Judge Friendly discussed the point in Chemical Bank v. Arthur Andersen & Co., 726 F.2d 930 (2d Cir.), cert. denied, 469 U.S. 884, 105 S.Ct. 253, 83 L.Ed.2d 190 (1984), noting that the broad statements are typically made in cases like United States v. Newman, 664 F.2d 12, 18, judgment following remand aff’d by order, 722 F.2d 729 (2d Cir.), cert. denied, 464 U.S. 863, 104 S.Ct. 193, 78 L.Ed.2d 170 (1983), "where the connection was anything but tenuous,” Chemical Bank, 726 F.2d at 942, and went on to say that "[i]n cases near the borderline, courts have warned that ‘[i]t is important that the standard be fleshed out by a cautious case-by-case approach,’ ” [citing cases], and that ‘‘[w]e ourselves have stated that Superintendent of Insurance 'pushed the perimeters rather far’, IIT v. Vencap, Ltd., 519 F.2d 1001, 1014 n. 26 (2d Cir.1975).’’ Id. at 942-43. See also C. Edward Fletcher, The “In Connection With” Requirement of Rule lob-5, 16 Pepp.L.Rev. 913 (1989) (arguing that the analysis of the "in connection with" requirement should vary with the factual characteristics of the claim).

. It has since been generally established that reckless, as well as deliberate, misleading statements may give rise to a 10b-5 claim. E.g., Sirota v. Solitron Devices, Inc., 673 F.2d 566, 575 (2d Cir.) (though reserving question of whether recklessness suffices for aiders and abettors), cert. denied, 459 U.S. 838, 103 S.Ct. 86, 74 L.Ed.2d 80, and cert. denied, 459 U.S. 908, 103 S.Ct. 213, 74 L.Ed.2d 170 (1982); IIT, an Int’l Investment Trust v. Cornfeld, 619 F.2d 909, 923 (2d Cir.1980).

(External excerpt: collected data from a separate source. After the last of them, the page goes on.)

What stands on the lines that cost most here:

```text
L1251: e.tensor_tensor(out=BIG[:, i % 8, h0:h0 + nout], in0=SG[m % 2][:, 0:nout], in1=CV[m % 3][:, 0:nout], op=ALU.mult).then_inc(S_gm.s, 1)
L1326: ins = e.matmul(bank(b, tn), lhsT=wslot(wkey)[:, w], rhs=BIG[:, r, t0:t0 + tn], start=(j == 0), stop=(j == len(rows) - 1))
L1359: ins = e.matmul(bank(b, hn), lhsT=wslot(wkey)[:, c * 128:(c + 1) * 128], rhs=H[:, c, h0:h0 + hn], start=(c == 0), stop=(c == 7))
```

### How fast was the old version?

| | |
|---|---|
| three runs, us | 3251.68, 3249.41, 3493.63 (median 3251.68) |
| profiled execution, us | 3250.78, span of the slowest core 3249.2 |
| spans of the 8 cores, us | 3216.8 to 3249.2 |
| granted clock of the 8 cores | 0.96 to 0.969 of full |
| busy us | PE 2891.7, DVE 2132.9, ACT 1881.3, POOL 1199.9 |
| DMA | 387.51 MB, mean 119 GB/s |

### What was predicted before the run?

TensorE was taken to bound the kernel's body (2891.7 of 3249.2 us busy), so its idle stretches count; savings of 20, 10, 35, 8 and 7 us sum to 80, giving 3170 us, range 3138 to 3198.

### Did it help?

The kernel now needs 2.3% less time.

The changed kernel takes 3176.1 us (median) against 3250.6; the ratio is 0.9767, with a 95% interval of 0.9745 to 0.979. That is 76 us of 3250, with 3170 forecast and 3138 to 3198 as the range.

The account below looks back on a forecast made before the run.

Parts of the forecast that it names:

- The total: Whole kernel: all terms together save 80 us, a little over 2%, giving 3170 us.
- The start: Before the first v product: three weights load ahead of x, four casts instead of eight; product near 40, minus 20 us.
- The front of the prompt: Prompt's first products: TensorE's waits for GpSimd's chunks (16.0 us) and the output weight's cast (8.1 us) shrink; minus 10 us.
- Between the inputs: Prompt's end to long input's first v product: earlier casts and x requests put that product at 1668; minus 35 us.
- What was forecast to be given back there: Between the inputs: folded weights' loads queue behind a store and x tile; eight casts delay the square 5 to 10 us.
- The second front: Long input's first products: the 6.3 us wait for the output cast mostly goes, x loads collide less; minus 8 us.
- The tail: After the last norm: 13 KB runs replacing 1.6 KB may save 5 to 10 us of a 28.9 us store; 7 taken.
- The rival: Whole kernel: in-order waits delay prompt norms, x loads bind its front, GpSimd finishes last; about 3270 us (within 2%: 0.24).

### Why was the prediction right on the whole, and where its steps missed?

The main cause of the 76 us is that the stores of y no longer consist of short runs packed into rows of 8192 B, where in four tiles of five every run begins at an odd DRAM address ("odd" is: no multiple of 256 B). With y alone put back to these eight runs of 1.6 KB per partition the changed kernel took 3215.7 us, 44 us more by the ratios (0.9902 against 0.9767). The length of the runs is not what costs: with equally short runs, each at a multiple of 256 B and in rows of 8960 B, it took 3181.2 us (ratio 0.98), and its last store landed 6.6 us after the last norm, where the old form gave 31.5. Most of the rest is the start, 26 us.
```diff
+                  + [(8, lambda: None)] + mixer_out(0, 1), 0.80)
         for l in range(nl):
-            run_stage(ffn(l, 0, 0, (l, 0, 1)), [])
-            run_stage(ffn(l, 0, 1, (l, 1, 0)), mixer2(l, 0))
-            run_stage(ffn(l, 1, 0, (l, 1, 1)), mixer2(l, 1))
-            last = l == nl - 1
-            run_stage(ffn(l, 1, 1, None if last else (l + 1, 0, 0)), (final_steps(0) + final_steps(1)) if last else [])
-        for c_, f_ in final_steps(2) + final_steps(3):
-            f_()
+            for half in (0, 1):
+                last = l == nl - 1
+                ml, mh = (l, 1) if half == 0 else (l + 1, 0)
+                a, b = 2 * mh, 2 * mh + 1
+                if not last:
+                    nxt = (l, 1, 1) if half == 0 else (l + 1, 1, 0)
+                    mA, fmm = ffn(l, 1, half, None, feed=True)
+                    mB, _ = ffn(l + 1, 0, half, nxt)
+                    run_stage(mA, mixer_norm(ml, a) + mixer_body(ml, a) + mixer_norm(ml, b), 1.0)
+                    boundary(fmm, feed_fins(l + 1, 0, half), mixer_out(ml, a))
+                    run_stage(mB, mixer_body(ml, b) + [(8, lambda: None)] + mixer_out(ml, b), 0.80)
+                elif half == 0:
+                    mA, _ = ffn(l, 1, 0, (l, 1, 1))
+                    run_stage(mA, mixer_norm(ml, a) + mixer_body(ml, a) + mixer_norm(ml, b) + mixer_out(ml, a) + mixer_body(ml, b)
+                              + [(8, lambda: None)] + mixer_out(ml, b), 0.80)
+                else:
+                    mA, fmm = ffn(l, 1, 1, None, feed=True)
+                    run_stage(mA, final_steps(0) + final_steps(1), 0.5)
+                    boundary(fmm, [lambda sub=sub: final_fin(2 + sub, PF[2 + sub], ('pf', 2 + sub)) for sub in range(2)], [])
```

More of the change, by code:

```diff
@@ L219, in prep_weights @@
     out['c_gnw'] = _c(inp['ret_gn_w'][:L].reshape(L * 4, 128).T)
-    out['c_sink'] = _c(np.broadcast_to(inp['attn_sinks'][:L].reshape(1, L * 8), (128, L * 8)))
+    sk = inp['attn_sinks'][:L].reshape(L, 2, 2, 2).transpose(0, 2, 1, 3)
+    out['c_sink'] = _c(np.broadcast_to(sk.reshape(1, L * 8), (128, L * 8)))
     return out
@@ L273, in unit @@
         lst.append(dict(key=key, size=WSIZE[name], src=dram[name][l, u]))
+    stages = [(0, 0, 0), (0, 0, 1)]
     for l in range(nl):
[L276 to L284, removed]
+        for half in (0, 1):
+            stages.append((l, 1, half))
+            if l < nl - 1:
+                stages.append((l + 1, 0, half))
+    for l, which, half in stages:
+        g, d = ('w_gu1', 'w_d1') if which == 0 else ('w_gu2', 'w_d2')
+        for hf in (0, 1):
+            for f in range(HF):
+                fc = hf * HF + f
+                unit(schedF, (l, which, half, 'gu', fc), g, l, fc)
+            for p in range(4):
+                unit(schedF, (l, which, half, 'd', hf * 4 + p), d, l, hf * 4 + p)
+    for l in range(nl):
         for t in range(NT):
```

. For example, the issue of liability for “soft information," such as projections, will be involved. While the information here is not as "soft” as that in, e.g., Zerman v. Ball, 735 F.2d 15 (2d Cir.1984) ("When E.F. Hutton Talks, People Listen” and puffery that a bond was "marvelous”), exactly what constitutes recklessness in forming an opinion may be somewhat different from what constitutes recklessness in making an independently verifiable factual statement. See, e.g., Eisenberg v. Gagnon, 766 F.2d 770, 776 (3d Cir.), cert. denied, 474 U.S. 946, 106 S.Ct. 342, 343, 88 L.Ed.2d 290 (1985), citing Chris-Craft Indus. v. Piper Aircraft Corp., 480 F.2d 341, 363-64 (2d Cir.) (prediction issued without a genuine belief or reasonable basis violates prohibition on fraud), cert. denied, 414 U.S. 910, 94 S.Ct. 231, 232, 38 L.Ed.2d 148 and cert. denied, 414 U.S. 924, 94 S.Ct. 234, 38 L.Ed.2d 158 (1973). See also Goldman v. Belden, 754 F.2d 1059, 1068-69 (2d Cir.1985) (identifying factual components of overly optimistic forecasts).

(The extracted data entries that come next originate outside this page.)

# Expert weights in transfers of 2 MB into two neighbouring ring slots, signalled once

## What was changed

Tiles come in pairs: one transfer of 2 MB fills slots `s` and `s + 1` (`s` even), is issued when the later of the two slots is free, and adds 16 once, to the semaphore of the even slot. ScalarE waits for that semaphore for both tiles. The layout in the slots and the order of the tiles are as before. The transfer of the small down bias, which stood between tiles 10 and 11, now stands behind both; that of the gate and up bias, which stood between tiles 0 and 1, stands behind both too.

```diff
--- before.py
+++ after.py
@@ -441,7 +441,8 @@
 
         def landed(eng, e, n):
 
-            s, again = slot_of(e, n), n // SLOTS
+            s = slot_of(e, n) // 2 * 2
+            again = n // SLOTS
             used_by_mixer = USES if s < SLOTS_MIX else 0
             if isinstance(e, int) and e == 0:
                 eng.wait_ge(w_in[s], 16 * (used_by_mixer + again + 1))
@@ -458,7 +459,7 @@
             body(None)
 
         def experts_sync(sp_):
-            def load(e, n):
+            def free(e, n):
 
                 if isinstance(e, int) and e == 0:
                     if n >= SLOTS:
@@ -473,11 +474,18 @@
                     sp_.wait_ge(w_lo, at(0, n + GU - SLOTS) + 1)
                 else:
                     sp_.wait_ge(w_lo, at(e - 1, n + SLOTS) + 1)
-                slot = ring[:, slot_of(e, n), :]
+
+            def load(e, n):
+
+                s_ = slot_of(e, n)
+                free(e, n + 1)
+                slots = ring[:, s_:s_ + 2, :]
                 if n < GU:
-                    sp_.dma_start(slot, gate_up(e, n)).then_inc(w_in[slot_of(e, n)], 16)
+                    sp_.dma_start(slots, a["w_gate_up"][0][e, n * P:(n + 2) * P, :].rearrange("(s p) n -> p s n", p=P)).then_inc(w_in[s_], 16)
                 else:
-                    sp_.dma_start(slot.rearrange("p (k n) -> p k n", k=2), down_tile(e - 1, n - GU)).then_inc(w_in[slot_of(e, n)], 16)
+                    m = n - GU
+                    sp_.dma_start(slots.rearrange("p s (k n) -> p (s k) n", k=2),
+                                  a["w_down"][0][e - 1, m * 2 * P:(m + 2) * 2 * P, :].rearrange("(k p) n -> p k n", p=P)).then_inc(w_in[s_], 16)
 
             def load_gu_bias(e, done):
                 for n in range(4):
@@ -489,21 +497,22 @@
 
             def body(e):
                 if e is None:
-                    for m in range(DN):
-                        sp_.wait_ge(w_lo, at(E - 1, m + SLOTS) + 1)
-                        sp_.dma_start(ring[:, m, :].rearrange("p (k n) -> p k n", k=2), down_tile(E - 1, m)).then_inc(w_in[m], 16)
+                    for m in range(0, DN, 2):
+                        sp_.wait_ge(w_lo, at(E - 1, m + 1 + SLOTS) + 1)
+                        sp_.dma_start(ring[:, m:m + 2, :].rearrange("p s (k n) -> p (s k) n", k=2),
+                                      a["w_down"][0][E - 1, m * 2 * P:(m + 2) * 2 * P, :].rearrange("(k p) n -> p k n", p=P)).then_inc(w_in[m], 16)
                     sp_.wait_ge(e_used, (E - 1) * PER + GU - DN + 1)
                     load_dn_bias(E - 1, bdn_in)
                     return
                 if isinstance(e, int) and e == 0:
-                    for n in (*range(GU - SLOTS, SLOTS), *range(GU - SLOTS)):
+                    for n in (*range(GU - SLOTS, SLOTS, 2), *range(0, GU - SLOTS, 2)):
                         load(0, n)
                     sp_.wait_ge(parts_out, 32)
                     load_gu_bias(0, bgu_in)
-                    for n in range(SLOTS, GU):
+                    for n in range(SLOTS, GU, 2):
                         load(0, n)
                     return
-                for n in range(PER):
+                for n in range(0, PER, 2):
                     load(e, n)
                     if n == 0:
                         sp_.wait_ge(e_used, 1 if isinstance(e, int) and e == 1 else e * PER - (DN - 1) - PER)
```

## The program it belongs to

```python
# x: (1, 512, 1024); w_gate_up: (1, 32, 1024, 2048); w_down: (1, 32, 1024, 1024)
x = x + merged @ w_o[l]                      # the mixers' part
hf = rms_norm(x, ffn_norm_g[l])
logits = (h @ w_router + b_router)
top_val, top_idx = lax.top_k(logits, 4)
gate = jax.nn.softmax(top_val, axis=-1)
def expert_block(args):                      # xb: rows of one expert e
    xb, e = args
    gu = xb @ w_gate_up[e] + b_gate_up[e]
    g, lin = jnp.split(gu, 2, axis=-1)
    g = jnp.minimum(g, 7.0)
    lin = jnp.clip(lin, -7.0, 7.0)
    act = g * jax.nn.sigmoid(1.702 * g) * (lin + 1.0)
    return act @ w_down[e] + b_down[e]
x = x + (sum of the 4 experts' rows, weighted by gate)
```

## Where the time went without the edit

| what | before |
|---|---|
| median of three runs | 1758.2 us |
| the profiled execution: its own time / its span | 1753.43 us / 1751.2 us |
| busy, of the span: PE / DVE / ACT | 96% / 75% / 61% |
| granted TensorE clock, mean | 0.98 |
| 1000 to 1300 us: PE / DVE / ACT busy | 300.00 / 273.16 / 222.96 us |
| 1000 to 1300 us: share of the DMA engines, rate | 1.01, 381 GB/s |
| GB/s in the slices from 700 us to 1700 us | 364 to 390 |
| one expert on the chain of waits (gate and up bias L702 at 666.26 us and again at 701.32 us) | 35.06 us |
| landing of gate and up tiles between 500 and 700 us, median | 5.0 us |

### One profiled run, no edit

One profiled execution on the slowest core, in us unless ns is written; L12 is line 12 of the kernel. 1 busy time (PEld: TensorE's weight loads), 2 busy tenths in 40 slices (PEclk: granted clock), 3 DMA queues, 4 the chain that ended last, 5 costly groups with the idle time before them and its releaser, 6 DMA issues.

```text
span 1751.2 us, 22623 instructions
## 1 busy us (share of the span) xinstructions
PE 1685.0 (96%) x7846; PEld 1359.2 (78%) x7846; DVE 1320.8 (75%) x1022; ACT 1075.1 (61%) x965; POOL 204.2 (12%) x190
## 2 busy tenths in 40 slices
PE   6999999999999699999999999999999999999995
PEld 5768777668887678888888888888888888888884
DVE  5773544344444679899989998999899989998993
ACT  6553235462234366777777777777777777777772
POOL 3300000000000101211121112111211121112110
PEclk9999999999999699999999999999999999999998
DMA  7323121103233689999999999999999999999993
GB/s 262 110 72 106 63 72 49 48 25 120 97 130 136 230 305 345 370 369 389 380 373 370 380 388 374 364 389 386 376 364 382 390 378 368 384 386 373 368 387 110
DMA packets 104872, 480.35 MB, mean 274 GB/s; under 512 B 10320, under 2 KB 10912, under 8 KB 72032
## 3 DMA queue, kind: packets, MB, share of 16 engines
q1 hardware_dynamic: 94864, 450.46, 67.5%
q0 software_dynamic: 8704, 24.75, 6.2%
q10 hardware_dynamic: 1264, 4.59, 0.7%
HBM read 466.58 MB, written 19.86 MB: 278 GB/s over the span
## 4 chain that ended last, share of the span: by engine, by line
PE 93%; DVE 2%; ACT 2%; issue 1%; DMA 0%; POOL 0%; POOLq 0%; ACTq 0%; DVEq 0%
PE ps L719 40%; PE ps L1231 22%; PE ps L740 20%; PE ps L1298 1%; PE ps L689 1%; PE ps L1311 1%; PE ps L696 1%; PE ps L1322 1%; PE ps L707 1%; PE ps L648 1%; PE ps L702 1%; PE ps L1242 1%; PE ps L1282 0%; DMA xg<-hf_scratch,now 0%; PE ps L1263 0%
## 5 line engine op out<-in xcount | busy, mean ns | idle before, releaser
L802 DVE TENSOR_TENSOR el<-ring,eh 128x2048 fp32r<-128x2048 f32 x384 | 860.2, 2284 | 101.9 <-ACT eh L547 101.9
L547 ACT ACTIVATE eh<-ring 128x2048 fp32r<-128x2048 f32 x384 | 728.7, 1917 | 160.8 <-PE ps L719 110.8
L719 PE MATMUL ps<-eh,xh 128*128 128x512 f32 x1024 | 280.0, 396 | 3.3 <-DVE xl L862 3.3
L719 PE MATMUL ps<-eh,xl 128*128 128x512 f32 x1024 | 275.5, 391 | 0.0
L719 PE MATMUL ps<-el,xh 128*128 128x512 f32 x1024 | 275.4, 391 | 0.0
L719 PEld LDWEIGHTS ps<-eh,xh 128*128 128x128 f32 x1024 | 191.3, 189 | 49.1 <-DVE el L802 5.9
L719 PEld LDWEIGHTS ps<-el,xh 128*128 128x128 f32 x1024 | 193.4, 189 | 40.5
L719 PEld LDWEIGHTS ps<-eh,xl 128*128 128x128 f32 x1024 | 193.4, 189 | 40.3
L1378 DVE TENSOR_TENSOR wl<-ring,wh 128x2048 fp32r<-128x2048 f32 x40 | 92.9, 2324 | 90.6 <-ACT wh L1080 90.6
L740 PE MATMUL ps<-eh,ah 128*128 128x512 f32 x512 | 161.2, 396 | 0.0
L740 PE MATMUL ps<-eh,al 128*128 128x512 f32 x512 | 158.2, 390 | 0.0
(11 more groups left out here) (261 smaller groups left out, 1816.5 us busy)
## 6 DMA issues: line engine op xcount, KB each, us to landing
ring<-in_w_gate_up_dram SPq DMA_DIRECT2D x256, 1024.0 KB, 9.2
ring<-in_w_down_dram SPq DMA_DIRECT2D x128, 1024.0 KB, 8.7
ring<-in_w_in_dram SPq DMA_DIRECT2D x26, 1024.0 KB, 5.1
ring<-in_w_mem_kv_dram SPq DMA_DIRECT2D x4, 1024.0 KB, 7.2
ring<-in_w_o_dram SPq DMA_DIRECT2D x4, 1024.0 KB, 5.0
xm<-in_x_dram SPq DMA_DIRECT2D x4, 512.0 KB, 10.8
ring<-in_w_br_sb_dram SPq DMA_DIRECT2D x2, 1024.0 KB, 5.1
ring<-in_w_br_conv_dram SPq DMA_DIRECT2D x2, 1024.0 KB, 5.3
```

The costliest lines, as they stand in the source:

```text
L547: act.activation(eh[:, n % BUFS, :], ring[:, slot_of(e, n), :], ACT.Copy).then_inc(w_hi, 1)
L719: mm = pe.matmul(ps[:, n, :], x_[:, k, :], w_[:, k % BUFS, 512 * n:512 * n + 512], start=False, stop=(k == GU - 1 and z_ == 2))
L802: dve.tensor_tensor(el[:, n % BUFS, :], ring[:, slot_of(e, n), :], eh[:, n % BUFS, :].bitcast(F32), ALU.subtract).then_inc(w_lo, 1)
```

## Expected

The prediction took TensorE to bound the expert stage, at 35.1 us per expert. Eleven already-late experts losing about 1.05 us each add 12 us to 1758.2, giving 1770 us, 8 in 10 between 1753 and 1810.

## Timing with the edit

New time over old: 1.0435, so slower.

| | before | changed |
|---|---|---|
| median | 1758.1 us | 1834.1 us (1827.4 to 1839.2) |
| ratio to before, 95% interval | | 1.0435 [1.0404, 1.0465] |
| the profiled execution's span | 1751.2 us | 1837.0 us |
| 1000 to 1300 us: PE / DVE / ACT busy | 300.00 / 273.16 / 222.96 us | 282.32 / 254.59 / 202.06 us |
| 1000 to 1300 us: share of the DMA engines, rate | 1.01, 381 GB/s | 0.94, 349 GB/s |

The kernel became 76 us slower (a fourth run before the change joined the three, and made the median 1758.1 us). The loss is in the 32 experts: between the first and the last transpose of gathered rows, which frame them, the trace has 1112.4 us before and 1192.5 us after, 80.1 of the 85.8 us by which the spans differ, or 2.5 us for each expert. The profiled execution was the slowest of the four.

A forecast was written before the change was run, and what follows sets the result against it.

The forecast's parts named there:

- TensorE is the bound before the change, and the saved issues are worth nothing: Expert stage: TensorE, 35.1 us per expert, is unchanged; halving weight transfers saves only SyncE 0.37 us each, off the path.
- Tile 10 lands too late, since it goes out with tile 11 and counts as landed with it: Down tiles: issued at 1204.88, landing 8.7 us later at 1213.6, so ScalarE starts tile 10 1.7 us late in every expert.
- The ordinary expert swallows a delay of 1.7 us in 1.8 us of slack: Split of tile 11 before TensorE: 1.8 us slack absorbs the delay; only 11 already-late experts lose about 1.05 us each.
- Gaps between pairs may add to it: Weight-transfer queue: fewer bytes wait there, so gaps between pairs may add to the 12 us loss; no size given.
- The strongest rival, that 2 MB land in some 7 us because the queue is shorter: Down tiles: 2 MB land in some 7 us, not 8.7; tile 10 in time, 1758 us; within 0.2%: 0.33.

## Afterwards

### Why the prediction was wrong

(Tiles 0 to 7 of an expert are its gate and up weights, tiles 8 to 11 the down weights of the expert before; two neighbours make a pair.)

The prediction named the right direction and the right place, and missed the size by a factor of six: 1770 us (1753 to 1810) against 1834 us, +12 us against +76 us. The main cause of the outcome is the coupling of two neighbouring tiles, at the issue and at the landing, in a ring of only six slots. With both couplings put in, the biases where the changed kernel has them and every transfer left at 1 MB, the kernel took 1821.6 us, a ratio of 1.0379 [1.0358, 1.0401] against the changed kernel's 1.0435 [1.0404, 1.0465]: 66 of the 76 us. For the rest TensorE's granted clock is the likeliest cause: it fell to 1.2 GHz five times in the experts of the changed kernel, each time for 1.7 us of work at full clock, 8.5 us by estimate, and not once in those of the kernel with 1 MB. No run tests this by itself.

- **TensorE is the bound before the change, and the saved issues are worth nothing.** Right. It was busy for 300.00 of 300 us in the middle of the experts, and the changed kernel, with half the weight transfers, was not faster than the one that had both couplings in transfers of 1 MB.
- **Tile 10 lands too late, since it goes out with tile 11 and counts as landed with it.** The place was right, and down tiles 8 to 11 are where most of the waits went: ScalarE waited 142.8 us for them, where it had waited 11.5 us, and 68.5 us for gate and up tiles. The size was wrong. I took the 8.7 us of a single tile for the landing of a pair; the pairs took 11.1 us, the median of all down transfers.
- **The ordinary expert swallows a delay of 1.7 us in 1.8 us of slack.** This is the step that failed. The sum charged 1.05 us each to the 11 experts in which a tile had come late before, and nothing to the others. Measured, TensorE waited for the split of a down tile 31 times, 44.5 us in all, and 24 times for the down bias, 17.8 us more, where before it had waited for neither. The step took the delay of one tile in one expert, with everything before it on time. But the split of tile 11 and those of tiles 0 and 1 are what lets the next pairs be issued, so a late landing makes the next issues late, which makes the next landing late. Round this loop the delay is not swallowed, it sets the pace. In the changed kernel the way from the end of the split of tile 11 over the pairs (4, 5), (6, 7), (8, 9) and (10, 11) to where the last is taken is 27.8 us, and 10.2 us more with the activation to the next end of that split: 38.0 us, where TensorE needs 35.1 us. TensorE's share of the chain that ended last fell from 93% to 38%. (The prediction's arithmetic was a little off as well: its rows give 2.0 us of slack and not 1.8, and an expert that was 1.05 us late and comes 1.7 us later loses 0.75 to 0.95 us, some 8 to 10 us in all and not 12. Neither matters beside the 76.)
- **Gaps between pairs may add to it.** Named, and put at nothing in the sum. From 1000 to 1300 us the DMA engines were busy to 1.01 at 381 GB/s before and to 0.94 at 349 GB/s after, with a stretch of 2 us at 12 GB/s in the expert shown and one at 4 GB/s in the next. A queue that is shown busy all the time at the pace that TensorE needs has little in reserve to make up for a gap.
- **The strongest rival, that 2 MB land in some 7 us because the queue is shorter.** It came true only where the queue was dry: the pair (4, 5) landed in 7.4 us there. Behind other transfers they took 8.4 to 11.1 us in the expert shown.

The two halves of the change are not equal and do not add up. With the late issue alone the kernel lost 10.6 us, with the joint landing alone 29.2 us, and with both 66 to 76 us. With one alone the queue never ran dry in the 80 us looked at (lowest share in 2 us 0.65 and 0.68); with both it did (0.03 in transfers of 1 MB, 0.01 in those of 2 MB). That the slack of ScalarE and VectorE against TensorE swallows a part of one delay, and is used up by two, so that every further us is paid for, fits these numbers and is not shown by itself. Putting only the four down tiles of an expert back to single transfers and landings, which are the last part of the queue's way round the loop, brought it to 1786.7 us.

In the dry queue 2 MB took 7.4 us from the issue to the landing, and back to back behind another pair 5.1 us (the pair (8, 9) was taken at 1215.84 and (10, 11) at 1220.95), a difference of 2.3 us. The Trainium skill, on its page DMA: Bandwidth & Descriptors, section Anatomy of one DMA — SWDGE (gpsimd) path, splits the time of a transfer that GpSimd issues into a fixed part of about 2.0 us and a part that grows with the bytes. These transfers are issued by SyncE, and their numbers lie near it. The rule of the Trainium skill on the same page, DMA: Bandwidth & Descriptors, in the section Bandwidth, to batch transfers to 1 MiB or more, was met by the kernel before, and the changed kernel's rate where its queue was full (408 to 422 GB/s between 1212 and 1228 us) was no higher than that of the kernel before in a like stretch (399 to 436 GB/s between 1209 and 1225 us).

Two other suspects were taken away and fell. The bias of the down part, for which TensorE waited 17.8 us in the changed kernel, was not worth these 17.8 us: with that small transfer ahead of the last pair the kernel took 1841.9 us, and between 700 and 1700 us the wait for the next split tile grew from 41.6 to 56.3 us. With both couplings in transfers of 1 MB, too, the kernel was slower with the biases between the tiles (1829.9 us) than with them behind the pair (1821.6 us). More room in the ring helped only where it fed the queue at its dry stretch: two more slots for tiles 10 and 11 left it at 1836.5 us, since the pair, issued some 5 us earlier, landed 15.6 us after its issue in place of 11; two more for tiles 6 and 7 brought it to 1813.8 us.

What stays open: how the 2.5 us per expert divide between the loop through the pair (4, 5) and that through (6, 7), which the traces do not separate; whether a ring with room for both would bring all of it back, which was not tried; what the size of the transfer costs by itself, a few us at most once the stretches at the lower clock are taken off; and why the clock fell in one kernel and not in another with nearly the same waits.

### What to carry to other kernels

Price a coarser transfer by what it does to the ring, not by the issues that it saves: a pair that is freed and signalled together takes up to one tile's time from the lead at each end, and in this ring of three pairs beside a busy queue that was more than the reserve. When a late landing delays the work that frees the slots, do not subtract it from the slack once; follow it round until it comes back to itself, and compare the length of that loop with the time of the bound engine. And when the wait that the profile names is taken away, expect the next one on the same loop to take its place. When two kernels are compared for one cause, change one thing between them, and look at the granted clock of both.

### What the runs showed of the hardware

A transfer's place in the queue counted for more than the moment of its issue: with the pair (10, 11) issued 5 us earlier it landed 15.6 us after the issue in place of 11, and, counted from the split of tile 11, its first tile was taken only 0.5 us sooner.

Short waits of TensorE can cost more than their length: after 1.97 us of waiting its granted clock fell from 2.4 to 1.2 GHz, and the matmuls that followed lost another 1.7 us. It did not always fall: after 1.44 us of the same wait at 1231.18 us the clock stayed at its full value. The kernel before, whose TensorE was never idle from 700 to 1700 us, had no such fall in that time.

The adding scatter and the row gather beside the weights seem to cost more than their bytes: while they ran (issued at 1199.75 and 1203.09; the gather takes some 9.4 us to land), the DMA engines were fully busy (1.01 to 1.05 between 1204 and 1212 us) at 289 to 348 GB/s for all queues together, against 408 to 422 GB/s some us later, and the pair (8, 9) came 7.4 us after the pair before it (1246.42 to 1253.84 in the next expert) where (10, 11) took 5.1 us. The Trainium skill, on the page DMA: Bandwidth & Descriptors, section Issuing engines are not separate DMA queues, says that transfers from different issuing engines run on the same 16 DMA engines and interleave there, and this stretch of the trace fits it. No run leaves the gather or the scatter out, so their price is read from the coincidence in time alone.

. The 9th Circuit has stated that “[t]he touch test ... is nothing more than a restatement of the 'in connection with' test.” In re Financial Corp. of America Shareholder Litig., 796 F.2d 1126, 1130 (9th Cir.1986), citing Louis Loss, Fundamentals of Securities Regulation 903-04 (1983). Indeed, the term seems chosen more to highlight the breadth the case advocated in interpreting the requirement than to provide a new test for the applicability of the Rule.

. This analysis should be read in light of the Supreme Court's subsequent determination, in Ernst & Ernst v. Hochfelder, 425 U.S. 185, 96 S.Ct. 1375, 47 L.Ed.2d 668 (1976), that scienter is an element of Rule 10b-5 violations.

. See Black, supra note 2, and Fletcher, supra note 2, for discussions of the range of factual settings in which the "in connection with” requirement has posed problems. As Professor Fletcher has suggested, “[o]ne of the main causes of confusion when interpreting the ‘in connection with’ requirement is the explosive growth of 10b-5 to cover vastly different types of transactions. As a result, the requirement also comes under analysis in a wide variety of situations." Fletcher at 929.